Ex-NHS chief Gary Walker 'being gagged'

Gary Walker
Image caption Gary Walker claimed he had been dismissed unfairly

The former head of an NHS Trust has been paid more than £500,000, including legal costs, as part of a severance deal which also stops him discussing patient safety, the BBC has learned.

Gary Walker was sacked as chief executive of the United Lincolnshire Hospitals Trust in February 2010.

He dropped a claim for unfair dismissal in a deal with the NHS. Supporters say he has been bound by a "super gag".

The Trust said all parties in the case had reached an amicable resolution.

The official reason for his dismissal from the £140,000-a-year post was that he swore openly at meetings, but supporters have alleged this was a trumped-up charge.

Non-urgent cases

Prior to his dismissal, Mr Walker had a serious disagreement with his superiors over the direction of health policies in Lincolnshire.

BBC correspondent Andrew Hosken said that, essentially, Mr Walker had disobeyed an order from his superiors to focus his efforts on official government targets for non-urgent medical cases.

David Bowles was chairman of the United Lincolnshire Trust but also resigned in 2009 over NHS targets. He said he believed the dispute was about safe care.

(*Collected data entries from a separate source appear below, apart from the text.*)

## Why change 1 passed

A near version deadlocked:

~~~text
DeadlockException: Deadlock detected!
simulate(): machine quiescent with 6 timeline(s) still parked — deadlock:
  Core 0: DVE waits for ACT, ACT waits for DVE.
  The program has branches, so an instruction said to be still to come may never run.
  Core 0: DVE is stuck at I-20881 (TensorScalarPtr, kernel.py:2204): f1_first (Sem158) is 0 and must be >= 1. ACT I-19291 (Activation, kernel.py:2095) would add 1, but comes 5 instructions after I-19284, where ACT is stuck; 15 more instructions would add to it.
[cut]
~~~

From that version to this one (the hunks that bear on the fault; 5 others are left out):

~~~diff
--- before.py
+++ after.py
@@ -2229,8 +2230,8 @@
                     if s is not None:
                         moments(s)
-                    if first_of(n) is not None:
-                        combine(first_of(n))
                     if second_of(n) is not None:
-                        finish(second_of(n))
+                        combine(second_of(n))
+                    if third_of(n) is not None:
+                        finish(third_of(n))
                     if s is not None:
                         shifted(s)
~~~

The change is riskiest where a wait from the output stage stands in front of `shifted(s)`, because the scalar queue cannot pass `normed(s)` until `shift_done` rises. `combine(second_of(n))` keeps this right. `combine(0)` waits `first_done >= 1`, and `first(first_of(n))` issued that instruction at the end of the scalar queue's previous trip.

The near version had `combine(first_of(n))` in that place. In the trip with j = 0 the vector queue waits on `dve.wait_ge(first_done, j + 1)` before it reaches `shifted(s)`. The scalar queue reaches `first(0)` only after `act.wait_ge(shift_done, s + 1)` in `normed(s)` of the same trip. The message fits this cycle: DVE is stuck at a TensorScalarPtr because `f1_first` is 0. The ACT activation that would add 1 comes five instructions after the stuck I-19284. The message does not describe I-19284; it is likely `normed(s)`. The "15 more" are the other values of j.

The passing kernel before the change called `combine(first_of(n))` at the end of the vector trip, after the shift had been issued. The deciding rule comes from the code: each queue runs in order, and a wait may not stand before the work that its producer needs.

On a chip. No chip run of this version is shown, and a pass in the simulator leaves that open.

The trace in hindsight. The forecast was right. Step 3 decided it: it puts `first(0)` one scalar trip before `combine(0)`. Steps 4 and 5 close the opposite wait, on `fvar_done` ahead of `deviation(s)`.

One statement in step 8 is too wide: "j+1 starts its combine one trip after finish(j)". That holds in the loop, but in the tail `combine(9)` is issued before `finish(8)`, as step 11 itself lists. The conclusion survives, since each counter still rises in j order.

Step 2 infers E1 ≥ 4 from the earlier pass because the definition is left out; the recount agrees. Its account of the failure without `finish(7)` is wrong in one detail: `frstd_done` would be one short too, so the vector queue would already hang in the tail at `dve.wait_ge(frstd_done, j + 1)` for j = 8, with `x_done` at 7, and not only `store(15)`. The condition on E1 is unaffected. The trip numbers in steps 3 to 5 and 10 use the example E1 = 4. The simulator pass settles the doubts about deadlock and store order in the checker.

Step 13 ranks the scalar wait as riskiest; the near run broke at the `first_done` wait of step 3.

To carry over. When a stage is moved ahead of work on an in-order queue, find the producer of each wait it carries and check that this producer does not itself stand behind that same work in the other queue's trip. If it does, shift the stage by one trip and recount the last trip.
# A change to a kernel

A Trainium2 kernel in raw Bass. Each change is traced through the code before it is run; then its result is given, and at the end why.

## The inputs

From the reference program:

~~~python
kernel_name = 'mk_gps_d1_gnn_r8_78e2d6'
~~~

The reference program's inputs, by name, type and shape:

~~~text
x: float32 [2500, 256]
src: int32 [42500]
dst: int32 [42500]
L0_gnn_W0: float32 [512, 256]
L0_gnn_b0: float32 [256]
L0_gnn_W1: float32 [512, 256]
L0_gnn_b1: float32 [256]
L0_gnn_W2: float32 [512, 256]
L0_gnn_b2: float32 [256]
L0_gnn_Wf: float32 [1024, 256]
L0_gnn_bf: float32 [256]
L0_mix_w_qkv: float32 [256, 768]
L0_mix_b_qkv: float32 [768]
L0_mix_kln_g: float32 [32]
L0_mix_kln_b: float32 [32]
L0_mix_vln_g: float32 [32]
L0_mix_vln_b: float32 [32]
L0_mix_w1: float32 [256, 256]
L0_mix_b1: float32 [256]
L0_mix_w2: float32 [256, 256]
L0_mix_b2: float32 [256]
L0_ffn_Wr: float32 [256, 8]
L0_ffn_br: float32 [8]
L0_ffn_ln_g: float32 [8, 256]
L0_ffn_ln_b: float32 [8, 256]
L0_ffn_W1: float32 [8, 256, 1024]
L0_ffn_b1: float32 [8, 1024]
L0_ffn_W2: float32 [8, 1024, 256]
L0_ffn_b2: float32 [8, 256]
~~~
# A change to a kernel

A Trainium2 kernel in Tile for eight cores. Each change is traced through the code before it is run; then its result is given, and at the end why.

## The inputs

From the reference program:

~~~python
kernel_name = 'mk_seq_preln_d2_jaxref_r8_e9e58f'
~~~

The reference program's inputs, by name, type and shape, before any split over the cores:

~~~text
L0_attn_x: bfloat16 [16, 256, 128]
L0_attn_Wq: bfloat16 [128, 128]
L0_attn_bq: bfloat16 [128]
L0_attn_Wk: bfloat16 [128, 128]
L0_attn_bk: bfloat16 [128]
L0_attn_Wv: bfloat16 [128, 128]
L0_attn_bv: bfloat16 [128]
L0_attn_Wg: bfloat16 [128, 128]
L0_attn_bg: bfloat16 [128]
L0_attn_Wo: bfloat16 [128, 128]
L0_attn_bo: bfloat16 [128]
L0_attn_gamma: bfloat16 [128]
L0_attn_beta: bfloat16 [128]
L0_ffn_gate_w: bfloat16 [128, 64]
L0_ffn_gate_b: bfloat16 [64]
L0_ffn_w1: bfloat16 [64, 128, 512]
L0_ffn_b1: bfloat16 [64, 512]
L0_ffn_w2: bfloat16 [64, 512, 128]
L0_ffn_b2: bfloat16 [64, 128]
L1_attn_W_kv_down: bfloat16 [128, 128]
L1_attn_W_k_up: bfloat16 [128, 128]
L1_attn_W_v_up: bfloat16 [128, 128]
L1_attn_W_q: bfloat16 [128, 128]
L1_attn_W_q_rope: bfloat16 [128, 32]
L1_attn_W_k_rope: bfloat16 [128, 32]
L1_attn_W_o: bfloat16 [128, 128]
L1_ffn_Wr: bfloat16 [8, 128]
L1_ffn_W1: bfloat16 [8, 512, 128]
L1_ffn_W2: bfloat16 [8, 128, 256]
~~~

"For whatever reasons, the demand for services in Lincolnshire had gone through the roof," he said.

"Faced with that surge, you have a choice - you can either treat your emergency patients safely and delay your non-emergency patients, or you give priority to the non-emergency patients to meet the target and then the emergency patients suffer."

Employment tribunal

The entire trust board had made it clear in June 2009 that it was not prepared to give guarantees and assurances on meeting the non-urgent targets, he said.

In April 2011, an employment tribunal in Nottingham was to hear Mr Walker's claim for unfair dismissal.

The tribunal judge had already found prima facie evidence that the former chief executive had made a disclosure which was protected under whistle-blowing law when he made clear his concerns over patient safety.

Before the tribunal was due, the trust made a deal with Mr Walker which it described as amicable. His supporters say he had to sign or lose his house.

Documents seen by the BBC indicate that Mr Walker signed a compromise agreement which included a payment of £320,000 and a confidentiality clause.

The clause prevents him talking about the agreement and the issues behind his dismissal, which his supporters say are in the public interest.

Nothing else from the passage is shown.